追悼 ヨハン・ボータ
9月8日現地時間の朝、オペラ歌手のヨハン・ボータ氏が逝去されました。訃報に触れ、深く哀悼の意を表します。
輝かしい美声をもつヨハン・ボータ氏は、ミラノ・スカラ座、ウィーン国立歌劇場、英国ロイヤル・オペラ等、有名歌劇場で活躍。ワーグナー作品のヒーローを演じるヘルデン・テノールとしても名声を馳せていました。日本では2009年、ミラノ・スカラ座日本公演における、ダニエル・バレンボイム指揮「アイーダ」のラダメスや、ヴェルディ「レクイエム」等に出演。また2011年の、ケント・ナガノ指揮バイエルン国立歌劇場「ローエングリン」では、東日本大震災と原発事故で騒然とするなか、降板した表題役の歌手の代わりに「喜んで」と来日し、見事な美声を聴かせて感動を呼びました。

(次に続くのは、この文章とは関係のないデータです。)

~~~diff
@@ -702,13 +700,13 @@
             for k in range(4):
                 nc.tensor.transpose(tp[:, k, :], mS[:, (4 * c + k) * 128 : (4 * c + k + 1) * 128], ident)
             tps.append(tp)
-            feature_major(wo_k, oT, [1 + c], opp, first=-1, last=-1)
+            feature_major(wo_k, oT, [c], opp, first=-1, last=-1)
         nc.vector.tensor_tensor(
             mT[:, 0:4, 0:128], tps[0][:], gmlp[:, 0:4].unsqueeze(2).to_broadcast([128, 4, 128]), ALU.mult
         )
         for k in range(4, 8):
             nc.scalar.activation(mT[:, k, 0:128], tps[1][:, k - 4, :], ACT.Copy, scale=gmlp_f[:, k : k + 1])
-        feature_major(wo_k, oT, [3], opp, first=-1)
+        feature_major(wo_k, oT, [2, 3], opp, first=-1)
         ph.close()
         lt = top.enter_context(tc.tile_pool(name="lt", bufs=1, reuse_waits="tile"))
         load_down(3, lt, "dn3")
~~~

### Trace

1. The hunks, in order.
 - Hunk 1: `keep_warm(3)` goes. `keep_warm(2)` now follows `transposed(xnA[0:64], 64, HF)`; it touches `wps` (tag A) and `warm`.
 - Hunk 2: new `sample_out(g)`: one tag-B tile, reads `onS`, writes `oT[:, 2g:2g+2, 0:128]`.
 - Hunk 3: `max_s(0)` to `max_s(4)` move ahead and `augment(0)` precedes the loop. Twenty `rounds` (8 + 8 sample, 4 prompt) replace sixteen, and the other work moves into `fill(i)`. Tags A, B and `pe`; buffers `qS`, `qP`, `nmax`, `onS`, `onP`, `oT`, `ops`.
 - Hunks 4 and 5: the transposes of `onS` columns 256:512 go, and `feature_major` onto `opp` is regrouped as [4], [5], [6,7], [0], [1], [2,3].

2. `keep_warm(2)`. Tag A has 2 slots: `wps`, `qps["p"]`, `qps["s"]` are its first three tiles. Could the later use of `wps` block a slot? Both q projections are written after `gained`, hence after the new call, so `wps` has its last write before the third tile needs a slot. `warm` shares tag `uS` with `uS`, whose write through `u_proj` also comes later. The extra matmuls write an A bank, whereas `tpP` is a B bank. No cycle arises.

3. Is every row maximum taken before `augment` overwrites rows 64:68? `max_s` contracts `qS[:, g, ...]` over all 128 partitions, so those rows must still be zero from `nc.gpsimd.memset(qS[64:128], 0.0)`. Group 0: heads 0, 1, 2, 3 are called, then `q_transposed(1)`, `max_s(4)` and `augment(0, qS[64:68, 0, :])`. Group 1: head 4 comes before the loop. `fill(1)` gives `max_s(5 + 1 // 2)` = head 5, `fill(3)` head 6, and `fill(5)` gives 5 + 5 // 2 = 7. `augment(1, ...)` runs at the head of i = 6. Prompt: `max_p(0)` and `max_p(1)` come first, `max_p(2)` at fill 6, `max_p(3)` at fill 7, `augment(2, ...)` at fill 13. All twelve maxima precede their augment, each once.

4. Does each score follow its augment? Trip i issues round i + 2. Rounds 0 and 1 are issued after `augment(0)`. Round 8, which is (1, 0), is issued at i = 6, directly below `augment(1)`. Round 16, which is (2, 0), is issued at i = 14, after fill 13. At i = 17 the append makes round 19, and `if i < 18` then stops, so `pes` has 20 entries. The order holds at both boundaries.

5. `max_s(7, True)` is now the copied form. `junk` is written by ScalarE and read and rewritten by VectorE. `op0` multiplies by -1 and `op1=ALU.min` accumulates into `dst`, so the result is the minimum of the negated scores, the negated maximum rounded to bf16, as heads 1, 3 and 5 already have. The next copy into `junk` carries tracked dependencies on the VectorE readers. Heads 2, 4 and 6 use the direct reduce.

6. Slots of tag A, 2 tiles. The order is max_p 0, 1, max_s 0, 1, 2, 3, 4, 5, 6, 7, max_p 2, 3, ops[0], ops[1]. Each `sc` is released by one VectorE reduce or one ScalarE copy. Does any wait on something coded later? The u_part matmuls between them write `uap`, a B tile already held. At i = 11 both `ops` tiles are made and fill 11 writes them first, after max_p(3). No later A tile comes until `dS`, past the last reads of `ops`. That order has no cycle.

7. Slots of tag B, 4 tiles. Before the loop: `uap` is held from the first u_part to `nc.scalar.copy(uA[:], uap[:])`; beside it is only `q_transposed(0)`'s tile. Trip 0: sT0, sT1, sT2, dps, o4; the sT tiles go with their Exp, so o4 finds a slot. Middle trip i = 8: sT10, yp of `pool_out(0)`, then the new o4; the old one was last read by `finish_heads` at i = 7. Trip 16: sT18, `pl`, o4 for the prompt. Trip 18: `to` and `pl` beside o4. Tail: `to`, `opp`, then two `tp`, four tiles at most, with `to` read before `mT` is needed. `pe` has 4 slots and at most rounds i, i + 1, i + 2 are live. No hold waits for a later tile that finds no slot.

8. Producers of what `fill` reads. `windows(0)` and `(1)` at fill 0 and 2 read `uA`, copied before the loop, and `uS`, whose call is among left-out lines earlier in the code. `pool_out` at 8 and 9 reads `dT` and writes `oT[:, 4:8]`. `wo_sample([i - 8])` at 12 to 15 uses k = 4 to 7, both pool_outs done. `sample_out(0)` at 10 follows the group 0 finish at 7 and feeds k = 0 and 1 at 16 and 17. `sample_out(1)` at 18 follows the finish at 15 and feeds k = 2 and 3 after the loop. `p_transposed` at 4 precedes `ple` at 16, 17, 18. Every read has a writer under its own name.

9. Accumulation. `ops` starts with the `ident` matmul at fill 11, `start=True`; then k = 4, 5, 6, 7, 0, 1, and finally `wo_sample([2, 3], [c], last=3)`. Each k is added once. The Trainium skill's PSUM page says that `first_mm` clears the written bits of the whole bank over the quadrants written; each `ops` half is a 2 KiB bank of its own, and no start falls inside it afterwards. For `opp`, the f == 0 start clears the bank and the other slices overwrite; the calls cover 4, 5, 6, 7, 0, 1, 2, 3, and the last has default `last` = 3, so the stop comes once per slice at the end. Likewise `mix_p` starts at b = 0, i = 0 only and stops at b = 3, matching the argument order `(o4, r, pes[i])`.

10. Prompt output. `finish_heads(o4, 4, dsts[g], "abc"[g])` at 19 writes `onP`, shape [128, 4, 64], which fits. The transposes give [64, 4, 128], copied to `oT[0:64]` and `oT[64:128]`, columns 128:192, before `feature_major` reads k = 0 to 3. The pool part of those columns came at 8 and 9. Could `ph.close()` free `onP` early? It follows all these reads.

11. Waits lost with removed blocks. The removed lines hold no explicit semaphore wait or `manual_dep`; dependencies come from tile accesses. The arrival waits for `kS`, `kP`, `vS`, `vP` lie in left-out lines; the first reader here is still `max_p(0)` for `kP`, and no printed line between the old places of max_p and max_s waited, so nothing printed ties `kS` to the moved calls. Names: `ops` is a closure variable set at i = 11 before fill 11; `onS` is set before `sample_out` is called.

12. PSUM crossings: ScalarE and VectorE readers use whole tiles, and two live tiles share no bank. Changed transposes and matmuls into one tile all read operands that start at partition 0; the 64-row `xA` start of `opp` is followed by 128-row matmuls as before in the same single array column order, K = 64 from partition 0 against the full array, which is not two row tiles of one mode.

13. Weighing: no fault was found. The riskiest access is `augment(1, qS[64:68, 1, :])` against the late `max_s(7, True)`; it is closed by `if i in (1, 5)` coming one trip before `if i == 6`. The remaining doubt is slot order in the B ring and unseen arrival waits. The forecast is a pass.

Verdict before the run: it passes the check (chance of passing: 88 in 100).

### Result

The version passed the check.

最近では本年6月、ブダペストのワーグナー・フェスティバルで上演された「ワルキューレ」にジークムント役で出演したことを聞き、秋のウィーン国立歌劇場の「ナクソス島のアリアドネ」でも活躍してくれるものと期待していたところで、哀惜の念に堪えません。ボータ氏のご冥福を心よりお祈り申し上げます。
公益財団法人 日本舞台芸術振興会
※なお、日本公演「ナクソス島のアリアドネ」のテノール/バッカス役の代役につきましては、ウィーン国立歌劇場側の調整がつき次第、発表させていただきます。